Gran parte de esa izquierda y ese progresismo recibió al kirchnerismo, atacándolo en defensa de una franquicia que le hubiera otorgado “la sociedad” como sistema hegemónico de ideas. Y lo discutieron desde ese sentido común hegemónico, con un gran desprecio y con odio: “Nosotros somos la izquierda y el progresismo, ustedes son todos corruptos o farsantes”. Los ocho años de kirchnerismo, donde se concretaron muchas de las aspiraciones históricas del progresismo y la izquierda, lo que hicieron fue poner en cuestión ese sistema de ideas hegemónico y por lo tanto la concesión de esas franquicias automáticas. No porque esa izquierda o ese progresismo no lo hayan sido o hayan dejado de serlo, sino porque no son los únicos, y además porque en determinadas situaciones demostraron que estuvieron más enfocados en mantener esa franquicia de la cultura hegemónica, o sea, más preocupados por ser “aceptados” como de izquierda y progresistas, que de actuar como tales.

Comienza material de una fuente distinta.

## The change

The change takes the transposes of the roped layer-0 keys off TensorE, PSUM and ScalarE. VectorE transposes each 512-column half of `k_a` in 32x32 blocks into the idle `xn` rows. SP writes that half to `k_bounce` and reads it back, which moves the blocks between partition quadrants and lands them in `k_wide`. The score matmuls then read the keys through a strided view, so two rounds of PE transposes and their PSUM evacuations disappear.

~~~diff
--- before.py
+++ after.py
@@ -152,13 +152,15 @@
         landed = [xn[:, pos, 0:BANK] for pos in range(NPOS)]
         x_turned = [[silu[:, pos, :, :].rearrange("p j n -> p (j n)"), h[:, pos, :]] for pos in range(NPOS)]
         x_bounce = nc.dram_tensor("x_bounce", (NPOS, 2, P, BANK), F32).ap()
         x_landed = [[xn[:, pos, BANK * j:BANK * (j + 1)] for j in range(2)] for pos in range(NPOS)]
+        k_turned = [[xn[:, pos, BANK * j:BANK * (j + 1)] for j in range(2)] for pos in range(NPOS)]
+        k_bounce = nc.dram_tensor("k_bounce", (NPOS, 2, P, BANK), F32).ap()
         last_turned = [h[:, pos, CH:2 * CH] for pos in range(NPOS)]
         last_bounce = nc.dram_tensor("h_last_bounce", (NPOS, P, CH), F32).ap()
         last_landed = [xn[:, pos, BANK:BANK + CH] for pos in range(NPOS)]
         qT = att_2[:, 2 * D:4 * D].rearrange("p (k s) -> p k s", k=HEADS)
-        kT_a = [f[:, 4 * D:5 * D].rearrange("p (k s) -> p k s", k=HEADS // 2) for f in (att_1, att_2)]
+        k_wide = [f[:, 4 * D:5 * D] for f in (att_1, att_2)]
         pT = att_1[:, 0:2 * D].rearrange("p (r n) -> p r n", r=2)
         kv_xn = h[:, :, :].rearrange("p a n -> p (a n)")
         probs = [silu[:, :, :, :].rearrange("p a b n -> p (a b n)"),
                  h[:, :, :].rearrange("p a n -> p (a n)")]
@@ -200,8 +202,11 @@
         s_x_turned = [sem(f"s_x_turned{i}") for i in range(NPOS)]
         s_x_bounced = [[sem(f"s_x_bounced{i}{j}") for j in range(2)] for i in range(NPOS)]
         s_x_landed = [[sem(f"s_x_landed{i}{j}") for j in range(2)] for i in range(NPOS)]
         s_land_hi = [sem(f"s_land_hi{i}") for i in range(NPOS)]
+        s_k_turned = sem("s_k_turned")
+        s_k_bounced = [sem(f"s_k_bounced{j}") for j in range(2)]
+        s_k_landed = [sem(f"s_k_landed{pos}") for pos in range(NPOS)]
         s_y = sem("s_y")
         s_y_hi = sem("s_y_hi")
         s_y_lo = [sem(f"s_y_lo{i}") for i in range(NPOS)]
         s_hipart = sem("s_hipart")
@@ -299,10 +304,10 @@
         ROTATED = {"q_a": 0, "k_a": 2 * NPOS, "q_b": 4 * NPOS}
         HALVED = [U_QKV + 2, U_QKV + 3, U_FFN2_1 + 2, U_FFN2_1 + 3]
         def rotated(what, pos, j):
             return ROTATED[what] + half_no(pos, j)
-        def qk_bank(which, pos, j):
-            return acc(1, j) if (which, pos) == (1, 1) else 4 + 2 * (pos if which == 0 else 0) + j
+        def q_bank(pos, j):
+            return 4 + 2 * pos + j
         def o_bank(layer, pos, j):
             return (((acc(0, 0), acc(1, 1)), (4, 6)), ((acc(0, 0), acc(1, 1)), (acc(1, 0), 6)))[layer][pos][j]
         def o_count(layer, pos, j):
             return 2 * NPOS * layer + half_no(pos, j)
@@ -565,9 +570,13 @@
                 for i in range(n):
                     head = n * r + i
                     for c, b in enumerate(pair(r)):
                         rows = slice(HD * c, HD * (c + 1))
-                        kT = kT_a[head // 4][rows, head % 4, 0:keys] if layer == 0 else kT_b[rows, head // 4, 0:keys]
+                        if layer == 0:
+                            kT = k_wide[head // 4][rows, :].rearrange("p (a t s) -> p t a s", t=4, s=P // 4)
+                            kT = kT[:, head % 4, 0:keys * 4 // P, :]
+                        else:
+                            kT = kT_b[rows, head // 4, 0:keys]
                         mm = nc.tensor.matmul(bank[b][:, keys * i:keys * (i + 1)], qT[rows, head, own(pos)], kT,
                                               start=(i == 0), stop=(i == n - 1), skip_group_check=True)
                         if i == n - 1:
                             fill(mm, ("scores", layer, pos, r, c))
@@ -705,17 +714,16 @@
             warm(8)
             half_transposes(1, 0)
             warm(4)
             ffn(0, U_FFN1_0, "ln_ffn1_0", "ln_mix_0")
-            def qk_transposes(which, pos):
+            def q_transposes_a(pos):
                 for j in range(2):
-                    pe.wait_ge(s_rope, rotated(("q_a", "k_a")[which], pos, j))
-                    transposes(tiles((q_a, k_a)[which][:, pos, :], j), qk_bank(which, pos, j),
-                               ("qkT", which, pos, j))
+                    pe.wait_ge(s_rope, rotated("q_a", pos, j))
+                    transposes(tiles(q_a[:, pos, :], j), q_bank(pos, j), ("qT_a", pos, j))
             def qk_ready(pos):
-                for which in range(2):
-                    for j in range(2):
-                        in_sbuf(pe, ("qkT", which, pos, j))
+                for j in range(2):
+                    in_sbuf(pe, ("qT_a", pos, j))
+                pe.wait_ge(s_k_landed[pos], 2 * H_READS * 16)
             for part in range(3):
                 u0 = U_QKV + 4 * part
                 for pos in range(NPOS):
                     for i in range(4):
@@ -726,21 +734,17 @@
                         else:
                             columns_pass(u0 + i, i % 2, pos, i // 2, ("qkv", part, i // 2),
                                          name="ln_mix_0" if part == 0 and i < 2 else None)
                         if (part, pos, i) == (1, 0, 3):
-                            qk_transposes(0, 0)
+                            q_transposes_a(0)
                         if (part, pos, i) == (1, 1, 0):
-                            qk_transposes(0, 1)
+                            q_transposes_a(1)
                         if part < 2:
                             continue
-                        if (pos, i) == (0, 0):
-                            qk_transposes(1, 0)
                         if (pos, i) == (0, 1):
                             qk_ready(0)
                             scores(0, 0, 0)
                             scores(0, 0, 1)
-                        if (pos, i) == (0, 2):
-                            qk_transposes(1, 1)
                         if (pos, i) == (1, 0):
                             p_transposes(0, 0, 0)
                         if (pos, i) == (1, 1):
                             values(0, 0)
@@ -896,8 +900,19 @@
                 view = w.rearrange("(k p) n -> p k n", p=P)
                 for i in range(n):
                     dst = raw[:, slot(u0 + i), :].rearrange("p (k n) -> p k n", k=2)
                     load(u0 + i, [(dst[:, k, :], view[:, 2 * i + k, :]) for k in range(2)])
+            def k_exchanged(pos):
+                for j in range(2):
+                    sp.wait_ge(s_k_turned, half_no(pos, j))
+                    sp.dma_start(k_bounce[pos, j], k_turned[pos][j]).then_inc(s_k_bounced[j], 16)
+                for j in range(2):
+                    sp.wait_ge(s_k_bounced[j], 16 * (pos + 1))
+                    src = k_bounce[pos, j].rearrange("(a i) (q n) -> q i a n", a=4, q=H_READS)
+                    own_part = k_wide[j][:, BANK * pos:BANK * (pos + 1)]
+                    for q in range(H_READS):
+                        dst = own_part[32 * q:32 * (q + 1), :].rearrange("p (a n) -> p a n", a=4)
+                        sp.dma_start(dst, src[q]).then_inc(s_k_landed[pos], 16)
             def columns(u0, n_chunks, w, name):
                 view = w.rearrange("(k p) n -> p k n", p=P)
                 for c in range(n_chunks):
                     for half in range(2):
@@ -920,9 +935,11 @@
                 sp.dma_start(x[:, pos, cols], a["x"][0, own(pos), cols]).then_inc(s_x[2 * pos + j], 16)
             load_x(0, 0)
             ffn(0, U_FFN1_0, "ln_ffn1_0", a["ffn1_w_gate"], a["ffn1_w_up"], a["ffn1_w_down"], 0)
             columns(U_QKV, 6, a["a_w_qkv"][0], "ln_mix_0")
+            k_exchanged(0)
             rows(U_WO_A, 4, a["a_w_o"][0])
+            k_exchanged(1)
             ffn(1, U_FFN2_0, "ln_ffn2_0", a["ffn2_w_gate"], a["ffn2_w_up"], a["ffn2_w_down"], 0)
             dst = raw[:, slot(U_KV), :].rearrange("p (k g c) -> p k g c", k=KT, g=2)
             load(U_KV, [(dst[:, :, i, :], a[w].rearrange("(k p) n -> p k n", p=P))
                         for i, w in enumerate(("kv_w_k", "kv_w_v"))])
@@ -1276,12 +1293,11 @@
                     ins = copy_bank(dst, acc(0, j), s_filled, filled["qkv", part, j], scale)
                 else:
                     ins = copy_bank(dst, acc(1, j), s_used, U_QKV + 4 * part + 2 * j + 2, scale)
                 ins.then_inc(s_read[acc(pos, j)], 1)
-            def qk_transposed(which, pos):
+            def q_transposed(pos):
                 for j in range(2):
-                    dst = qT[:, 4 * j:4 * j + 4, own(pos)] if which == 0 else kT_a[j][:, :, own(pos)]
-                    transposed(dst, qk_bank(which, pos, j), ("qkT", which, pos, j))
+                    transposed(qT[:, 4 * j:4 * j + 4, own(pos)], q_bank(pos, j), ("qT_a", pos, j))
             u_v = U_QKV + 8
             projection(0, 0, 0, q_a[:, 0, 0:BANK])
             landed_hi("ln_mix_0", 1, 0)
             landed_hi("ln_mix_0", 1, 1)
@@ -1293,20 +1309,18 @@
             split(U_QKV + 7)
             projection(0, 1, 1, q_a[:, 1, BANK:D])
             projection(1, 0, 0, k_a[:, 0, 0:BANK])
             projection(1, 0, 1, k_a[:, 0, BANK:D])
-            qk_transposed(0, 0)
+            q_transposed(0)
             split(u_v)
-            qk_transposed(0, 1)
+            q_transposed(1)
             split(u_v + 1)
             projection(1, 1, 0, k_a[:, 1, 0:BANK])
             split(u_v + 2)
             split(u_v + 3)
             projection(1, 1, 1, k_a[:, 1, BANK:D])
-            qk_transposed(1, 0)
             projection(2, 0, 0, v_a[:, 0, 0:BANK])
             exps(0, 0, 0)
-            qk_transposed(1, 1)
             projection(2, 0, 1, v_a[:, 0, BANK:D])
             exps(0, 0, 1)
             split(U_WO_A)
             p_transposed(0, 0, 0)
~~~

Una parte de estas corrientes de pensamiento recuperó su propia voz en esos cambios de escenarios, sin coincidir con el kirchnerismo, pero tratando de alejarse de la condescendencia hegemónica, es decir, trata de no aprovecharse de ese lugar que le concedió su supuesto oponente conservador y derechista. En ese plano se establece un debate más enriquecedor de ida y vuelta.

Pero hay otros sectores del viejo izquierdismo y progresismo que han tomado al kirchnerismo como su principal enemigo. Desde ese lugar, algunos de ellos se sumaron a las concentraciones de las clases altas porteñas en Palermo durante el conflicto por la 125, o atacan cínicamente a los organismos de derechos humanos, o defienden a las corporaciones enfrentadas con el Gobierno, como Clarín y Techint. Muchos de ellos han hecho declaraciones públicas en este sentido. Ese es un espacio cuyo izquierdismo o progresismo está en discusión más allá de sus discursos o trayectorias. Son corrientes que han quedado junto a la derecha, y funcionan como izquierda de la derecha, al punto de que no tienen prurito en coordinar su accionar con la derecha en el Congreso priorizando su oposición a una fuerza que ha ocupado, pese al sentido común hegemónico que se lo negaba, un espacio en el centroizquierda.

Son escenarios todavía fluidos, donde lo que se ha logrado ha sido poner en cuestionamiento una cultura hegemónica, que sigue siéndolo. Pero ahora es posible la existencia de muchos puntos de vista. La diversificación que se genera ahora es democrática, no se trata de que haya periodistas a favor o en contra del Gobierno. Se trata de que los diversos puntos de vista que siempre existieron forjados por procesos culturales o por intereses concretos ahora están expuestos como tales. La uniformidad profesional que existía antes estaba regida por ese sentido común hegemónico. Es bueno que haya periodistas e intelectuales que piensen diferente y que cada quien lo haga con responsabilidad, honestidad e idoneidad. No es que el único profesional solamente sea el que está en contra del Gobierno. Eso es un engañapichanga de muy bajo nivel. Pensar diferente no quiere decir que uno sea periodista militante y el otro no, aunque también puede haber periodistas militantes de cualquier idea como siempre los hubo.